Sunday, March 1, 2009

A return to letter writing...I hope

I hate being on the phone. In the age of digital mobile technology, it’s awkward. It’s hard to hear the other person and often stymieing in terms of useful discourse. I like to think about what I’m trying to say before I say it and being on the phone short circuits that process. It also has the regrettable consequence of violating my privacy. Anyone within earshot gets to hear what I’d usually prefer to keep to myself.

That’s why when email and then the rise in texting emerged I was thrilled. The emphasis is in trying to communicate ideas and concepts via words not little, pre-rehearsed sound bites. Plus I’m way too distracted by life to actually spend time in a one-on-one conversation by happenstance. If I want to communicate with someone face to face (or receiver to receiver) then I like to plan it, not get stuck in it by default when I’m in the middle of taking a shower, cleaning out my office or enjoying Battlestar Galactica. I consider timing…my timing… to be primary to me, not the province of the person calling me.
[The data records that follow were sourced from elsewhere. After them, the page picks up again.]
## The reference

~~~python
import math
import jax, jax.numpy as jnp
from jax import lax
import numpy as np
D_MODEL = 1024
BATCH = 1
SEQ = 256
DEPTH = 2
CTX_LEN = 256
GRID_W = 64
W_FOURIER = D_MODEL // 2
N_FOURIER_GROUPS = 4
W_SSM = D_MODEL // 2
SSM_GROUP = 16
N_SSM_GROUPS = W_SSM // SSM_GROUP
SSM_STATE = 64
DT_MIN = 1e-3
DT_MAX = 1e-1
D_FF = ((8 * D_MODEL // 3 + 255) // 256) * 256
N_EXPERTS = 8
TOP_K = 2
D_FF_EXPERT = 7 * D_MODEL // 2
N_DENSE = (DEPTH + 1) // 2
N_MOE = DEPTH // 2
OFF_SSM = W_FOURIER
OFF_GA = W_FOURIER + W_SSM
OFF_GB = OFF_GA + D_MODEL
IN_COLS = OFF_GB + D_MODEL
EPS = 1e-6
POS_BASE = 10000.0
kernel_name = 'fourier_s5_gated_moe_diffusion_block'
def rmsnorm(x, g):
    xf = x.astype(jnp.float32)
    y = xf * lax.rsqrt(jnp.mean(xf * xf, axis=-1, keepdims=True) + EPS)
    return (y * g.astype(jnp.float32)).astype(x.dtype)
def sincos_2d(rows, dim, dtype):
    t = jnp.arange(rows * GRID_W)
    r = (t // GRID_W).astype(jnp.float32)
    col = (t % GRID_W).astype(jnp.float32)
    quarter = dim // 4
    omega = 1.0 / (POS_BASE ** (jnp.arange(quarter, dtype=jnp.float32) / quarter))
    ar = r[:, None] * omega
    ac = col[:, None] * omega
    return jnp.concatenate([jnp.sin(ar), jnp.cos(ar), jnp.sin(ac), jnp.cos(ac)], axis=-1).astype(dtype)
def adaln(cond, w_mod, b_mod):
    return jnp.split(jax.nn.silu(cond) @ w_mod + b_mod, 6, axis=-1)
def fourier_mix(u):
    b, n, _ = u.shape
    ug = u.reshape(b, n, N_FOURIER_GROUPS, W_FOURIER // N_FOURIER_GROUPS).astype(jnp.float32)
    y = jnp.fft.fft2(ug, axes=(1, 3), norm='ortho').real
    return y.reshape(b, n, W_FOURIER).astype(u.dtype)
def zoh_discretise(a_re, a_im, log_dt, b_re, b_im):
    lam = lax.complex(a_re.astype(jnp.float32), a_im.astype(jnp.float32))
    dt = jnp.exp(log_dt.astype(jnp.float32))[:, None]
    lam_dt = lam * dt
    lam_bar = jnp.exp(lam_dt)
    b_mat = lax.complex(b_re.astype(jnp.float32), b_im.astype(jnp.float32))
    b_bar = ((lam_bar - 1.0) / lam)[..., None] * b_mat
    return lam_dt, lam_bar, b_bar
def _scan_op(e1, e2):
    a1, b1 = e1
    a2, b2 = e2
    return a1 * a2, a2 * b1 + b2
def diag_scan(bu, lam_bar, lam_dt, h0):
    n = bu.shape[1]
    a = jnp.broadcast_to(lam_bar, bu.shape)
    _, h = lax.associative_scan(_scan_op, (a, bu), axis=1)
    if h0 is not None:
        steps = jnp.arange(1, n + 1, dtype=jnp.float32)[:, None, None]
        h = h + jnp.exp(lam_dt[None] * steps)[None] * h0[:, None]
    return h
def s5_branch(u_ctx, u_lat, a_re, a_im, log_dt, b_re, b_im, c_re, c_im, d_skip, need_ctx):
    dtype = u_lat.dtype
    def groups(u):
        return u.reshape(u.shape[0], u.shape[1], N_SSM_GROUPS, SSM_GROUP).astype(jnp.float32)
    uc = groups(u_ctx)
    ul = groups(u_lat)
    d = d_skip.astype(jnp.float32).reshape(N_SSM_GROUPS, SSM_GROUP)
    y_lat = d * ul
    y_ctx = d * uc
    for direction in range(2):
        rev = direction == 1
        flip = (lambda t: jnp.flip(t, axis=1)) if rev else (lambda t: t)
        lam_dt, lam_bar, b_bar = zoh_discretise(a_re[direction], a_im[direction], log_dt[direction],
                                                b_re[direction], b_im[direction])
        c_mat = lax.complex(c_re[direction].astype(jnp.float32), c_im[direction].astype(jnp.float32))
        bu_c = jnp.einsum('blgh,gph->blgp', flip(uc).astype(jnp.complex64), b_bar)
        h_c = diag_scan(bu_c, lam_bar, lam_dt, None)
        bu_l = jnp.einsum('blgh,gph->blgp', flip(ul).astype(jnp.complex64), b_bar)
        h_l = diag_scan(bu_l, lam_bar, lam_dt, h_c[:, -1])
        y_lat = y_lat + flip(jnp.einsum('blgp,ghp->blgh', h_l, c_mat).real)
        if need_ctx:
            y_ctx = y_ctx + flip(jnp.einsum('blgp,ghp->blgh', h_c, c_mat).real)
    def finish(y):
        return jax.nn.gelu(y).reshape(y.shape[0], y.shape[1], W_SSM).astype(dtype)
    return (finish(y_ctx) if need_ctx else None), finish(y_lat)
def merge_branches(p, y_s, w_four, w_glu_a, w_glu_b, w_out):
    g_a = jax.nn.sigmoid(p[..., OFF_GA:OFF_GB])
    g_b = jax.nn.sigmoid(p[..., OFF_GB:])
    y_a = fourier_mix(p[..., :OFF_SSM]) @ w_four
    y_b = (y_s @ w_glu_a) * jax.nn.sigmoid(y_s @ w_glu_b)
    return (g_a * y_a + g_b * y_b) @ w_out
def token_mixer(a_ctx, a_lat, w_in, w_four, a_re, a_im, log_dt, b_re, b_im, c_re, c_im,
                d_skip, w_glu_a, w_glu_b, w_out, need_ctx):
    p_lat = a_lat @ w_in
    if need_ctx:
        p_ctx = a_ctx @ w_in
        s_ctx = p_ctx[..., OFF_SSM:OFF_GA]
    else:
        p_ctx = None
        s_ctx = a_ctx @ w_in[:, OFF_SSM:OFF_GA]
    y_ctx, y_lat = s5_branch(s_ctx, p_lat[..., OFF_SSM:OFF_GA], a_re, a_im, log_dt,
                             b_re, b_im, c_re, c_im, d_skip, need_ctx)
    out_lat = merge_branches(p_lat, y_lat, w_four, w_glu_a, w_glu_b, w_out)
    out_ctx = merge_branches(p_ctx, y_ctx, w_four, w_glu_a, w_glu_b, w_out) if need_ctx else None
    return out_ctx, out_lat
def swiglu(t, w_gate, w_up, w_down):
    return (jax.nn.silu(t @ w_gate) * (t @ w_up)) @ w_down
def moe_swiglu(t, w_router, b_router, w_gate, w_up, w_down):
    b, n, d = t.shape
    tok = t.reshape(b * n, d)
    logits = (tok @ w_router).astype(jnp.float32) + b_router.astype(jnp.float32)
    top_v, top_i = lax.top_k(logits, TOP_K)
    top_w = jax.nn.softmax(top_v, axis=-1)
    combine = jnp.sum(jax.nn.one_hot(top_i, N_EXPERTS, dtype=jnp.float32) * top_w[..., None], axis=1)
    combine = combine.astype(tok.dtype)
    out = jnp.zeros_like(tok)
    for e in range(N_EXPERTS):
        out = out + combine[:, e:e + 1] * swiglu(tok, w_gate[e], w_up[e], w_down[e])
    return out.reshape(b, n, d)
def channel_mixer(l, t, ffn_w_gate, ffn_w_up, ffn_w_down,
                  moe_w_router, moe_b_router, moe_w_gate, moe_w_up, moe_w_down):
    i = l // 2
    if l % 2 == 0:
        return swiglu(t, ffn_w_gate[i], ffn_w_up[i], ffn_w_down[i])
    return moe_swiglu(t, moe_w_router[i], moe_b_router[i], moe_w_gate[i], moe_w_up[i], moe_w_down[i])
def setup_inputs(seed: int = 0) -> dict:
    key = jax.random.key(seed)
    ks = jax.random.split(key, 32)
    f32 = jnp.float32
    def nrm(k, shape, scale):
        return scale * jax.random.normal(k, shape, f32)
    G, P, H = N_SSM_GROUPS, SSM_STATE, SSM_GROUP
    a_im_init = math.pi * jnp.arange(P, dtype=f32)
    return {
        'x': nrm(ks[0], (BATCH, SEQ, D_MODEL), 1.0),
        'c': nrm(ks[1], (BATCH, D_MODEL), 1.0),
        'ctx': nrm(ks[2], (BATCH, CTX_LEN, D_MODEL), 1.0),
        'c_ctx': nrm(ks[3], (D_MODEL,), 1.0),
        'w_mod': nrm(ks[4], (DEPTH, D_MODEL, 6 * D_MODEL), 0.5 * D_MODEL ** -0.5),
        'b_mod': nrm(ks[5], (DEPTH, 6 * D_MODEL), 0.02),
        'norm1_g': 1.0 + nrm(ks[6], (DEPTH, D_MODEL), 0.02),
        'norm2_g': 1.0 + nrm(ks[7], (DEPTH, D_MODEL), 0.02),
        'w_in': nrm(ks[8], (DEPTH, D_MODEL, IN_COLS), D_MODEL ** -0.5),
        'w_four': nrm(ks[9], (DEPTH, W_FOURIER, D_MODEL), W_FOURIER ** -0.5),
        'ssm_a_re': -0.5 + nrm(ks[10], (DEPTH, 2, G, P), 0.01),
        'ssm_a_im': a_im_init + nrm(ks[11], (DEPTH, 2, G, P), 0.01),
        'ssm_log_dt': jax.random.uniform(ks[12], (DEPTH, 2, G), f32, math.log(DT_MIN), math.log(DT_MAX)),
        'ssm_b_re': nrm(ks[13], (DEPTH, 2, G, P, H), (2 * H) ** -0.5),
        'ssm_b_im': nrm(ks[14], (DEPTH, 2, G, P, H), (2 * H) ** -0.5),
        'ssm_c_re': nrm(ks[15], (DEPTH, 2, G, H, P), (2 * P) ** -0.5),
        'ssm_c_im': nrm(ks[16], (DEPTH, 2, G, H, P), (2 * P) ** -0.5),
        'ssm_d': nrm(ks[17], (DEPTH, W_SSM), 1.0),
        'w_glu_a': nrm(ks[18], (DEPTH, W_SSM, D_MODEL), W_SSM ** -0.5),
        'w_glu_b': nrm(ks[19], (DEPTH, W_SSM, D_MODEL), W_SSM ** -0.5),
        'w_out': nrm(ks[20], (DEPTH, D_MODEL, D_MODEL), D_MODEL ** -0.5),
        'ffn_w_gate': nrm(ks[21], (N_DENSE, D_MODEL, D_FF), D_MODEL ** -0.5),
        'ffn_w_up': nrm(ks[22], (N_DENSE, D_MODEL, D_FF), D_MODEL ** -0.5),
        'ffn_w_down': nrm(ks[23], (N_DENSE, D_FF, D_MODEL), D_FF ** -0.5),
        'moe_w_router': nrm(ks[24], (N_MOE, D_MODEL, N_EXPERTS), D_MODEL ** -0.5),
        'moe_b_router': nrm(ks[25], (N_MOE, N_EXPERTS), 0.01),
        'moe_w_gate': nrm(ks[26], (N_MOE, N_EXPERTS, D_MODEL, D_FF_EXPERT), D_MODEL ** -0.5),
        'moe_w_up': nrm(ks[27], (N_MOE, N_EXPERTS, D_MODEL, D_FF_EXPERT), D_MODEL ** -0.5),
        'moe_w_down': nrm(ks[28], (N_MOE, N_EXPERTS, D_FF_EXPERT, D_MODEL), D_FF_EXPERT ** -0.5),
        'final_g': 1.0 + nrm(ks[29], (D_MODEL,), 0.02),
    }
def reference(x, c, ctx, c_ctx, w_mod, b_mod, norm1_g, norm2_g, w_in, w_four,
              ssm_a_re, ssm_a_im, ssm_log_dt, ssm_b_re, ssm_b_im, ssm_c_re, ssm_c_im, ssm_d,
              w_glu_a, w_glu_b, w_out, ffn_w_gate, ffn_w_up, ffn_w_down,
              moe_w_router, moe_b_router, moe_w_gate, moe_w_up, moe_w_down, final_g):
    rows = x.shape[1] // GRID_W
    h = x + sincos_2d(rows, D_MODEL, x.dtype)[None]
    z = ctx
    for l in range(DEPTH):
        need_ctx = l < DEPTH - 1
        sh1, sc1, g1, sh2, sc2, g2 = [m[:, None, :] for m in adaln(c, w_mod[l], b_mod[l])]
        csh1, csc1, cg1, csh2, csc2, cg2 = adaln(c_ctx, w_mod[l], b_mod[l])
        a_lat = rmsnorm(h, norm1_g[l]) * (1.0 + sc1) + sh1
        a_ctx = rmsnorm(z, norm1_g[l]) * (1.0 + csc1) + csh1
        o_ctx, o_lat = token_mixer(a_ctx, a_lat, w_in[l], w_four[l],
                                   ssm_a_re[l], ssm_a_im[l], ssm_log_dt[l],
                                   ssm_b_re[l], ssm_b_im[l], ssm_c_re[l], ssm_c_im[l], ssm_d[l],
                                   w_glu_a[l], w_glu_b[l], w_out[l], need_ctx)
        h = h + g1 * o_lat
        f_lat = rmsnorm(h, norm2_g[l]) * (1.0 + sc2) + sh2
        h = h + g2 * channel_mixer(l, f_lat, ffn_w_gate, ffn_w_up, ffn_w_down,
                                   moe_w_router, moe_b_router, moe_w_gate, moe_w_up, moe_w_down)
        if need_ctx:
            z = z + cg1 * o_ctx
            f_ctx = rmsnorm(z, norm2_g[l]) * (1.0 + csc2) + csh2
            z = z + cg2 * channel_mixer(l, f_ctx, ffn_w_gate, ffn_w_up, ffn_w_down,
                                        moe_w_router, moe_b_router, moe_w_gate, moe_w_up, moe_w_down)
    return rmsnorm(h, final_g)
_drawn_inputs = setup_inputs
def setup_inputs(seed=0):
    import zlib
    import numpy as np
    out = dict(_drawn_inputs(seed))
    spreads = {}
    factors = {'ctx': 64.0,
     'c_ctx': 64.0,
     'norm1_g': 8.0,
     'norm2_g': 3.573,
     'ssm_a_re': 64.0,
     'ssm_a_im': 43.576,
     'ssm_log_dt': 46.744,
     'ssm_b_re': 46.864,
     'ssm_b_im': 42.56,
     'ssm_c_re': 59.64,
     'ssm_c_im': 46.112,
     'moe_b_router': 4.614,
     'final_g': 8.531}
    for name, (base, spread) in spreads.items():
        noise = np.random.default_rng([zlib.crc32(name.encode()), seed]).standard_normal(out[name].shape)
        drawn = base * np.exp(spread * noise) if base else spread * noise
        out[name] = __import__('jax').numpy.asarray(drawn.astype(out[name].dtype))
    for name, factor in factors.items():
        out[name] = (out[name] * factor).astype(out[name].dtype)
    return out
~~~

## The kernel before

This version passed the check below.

This week I’m taking this asynchronous communication model even farther. I actually took pen to paper and wrote a letter. It wasn’t anyone’s birthday and it clearly wasn’t a holiday. I just felt that the distance engendered by a letter slowed down the whole discourse game. That distance gave me some room to breathe. Allowed for some time between the call and response.

I appreciate that psychic space afforded by written dispatches. As a fairly defended person it allows me to discuss things more thoughtfully rather than being placed on the spot (and I say this despite the recent spate of Twitter bashing. Actually I love the economy of language that Twitter imposes. Such constraints are not always a bad thing.). As a life-long introvert, writing gives me the ability to consider and then address a more comprehensive platform of my ideas, examining them for flaws, and misrepresentations. Even as we dive headlong into the twilight of books, newspapers, letters and the like, I still believe there is a place (as was found for radio) for the old tools of connection, if only as a tool to narrow down the clamor of our many trains of thought.

I hope today’s letter will be my first of many.